La storia dell’acqua della Vena d’oro è lunga e complessa. Le sue acque sembra fossero già utilizzate come rimedio terapeutico, addirittura in epoca romana, quando Belluno era un municipium.
Le prime notizie certe e documentate risalgono però al XV secolo, quando alcuni frati costruirono un ospizio per curare con l’acqua della Vena d’oro diverse malattie, fra le quali la renella e i calcoli biliari e, per questo, l’acqua venne chiamata “sorgente dei frati” o “sorgente della salute”.
Quando i frati abbandonarono l’ospizio, furono i monaci della certosa di Vedana di Sospirolo ad utilizzare per molto tempo l’acqua della sorgente per cura.
Il 13 luglio 1869 il cav. Giovanni Maria Lucchetti, di Conegliano, inaugurò il centro idroterapico e idropinico con annesso un lussuoso albergo frequentato dalla migliore nobiltà austroungarica e italiana. Basti pensare che qui soggiornò anche la regina d’Italia Margherita (1851-1926) e il presidente del consiglio del Regno d’Italia Giuseppe Zanardelli (1826-1903).
Illustri medici consigliavano quest’acqua per disintossicarsi dall’acido urico, per curare le malattie del ricambio e intestinali e le dispepsie nervose.
Il famoso neurologo Paolo Mantegazza (1831-1910), che fu tra i primi divulgatori in Italia delle teorie darwiniane, creò lo slogan: “Quod nihil sanat, Aurea vena sanat…” 1.
Nell’albergo della Vena d’oro si tenevano grandi feste, ricevimenti, concerti e balli con partecipanti provenienti da ogni parte d’Europa che rimanevano stupiti dall’ambiente, dal giardino e dai laghetti che si trovavano intorno e dalla possibilità di passeggiate ed escursioni sulle montagne bellunesi.

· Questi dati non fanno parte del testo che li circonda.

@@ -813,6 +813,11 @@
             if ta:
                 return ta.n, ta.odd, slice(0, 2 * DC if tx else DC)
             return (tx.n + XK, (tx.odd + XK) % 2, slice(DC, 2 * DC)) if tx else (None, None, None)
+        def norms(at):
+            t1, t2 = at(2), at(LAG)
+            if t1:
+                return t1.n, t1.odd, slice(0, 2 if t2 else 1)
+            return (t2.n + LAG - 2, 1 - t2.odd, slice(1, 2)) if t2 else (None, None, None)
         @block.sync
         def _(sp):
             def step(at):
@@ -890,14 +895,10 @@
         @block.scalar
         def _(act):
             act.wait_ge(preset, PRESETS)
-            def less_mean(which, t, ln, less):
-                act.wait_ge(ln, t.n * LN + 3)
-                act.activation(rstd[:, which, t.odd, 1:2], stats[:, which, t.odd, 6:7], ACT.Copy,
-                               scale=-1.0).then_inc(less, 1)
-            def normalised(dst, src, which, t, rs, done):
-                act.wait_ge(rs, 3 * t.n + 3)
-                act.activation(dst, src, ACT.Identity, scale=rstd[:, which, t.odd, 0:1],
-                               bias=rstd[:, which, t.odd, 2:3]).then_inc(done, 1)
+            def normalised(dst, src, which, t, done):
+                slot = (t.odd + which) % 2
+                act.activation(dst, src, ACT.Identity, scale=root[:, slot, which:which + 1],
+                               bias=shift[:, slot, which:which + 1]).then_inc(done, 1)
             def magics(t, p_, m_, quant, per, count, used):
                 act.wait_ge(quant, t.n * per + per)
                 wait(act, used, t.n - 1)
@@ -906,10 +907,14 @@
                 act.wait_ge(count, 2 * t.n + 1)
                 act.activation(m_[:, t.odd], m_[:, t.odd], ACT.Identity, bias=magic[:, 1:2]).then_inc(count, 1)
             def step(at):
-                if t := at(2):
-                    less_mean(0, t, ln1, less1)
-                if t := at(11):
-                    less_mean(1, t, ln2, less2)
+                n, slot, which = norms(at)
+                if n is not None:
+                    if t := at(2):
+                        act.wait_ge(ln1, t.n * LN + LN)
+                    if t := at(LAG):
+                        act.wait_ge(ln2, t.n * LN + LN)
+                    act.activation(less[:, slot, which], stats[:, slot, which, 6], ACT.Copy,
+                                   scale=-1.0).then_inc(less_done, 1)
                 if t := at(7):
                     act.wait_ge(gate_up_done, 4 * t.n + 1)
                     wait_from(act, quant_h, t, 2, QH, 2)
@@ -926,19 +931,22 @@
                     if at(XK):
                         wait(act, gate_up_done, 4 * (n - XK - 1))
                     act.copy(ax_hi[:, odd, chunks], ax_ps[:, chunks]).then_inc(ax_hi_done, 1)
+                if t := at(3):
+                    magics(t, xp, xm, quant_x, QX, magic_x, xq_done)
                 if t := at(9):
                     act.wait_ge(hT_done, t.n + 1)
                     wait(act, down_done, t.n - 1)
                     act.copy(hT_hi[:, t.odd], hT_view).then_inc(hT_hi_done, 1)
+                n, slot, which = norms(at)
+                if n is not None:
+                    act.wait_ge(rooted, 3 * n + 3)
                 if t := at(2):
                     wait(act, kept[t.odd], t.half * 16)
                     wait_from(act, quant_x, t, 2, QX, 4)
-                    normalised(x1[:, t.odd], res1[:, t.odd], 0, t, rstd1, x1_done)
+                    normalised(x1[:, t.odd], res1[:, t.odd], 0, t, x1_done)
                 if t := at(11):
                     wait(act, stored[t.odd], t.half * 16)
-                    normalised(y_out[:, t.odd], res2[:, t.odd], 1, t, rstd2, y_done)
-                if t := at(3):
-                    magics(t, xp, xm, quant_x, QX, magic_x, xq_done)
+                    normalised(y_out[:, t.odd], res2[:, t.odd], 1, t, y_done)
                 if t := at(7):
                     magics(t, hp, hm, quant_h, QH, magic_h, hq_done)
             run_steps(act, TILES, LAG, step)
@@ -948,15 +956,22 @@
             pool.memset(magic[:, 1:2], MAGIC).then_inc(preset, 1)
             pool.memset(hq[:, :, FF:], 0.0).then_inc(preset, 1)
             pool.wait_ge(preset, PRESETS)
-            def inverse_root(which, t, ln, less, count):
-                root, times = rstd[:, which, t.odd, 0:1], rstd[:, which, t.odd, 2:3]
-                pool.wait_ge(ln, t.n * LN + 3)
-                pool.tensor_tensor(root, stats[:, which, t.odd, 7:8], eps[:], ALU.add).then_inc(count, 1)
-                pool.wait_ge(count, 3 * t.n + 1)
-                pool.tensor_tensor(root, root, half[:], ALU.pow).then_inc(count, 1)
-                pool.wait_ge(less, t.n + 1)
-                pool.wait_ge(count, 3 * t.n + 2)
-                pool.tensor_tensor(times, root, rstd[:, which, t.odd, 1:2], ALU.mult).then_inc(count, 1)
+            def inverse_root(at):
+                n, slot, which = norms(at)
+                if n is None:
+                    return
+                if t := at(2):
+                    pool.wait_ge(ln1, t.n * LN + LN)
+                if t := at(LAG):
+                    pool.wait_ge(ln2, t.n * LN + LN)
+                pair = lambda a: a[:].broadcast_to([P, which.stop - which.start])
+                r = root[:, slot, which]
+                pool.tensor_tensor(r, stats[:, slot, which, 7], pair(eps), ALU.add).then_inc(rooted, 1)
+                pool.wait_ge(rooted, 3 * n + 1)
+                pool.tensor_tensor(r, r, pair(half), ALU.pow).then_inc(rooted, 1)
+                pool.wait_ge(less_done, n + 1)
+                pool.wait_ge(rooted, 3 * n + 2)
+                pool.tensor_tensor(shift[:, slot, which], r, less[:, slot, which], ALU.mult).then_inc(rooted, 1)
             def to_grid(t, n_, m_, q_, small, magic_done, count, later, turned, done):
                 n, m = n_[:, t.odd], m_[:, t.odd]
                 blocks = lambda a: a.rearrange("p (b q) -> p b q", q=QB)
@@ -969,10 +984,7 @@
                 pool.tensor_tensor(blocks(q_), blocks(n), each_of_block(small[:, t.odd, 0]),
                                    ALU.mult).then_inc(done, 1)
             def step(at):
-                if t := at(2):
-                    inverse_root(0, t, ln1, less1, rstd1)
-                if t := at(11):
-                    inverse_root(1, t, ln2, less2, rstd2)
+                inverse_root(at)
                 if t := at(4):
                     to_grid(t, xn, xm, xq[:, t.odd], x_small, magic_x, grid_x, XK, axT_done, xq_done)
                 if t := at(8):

All’inizio del XIX secolo, alla morte del cav. Lucchetti, gli eredi vendettero le proprietà e gli edifici furono utilizzati dal 1905 al 1962 come colonia per i dipendenti prima della SADE (Società Adriatica di Elettricità), poi dell’ENEL (Ente nazionale per l’energia elettrica) e quindi destinati ad altri usi.
Per diversi decenni, fino all’inizio degli anni Ottanta del XX secolo, accanto al complesso alberghiero fu creato uno stabilimento per l’imbottigliamento dell’acqua Vena d’oro e di una linea di bevande gasate che sviluppò un discreto fatturato nell’area del Triveneto.
Il marchio Vena d’oro ora è di proprietà di una azienda italiana della grande distribuzione che commercializza le bevande Vena d’oro nei suoi punti vendita.
Ora gli edifici e il parco del vecchio istituto idroterapico fanno parte dei luoghi del cuore del FAI. Si spera che possano essere valorizzati per farli ritornare agli antichi splendori.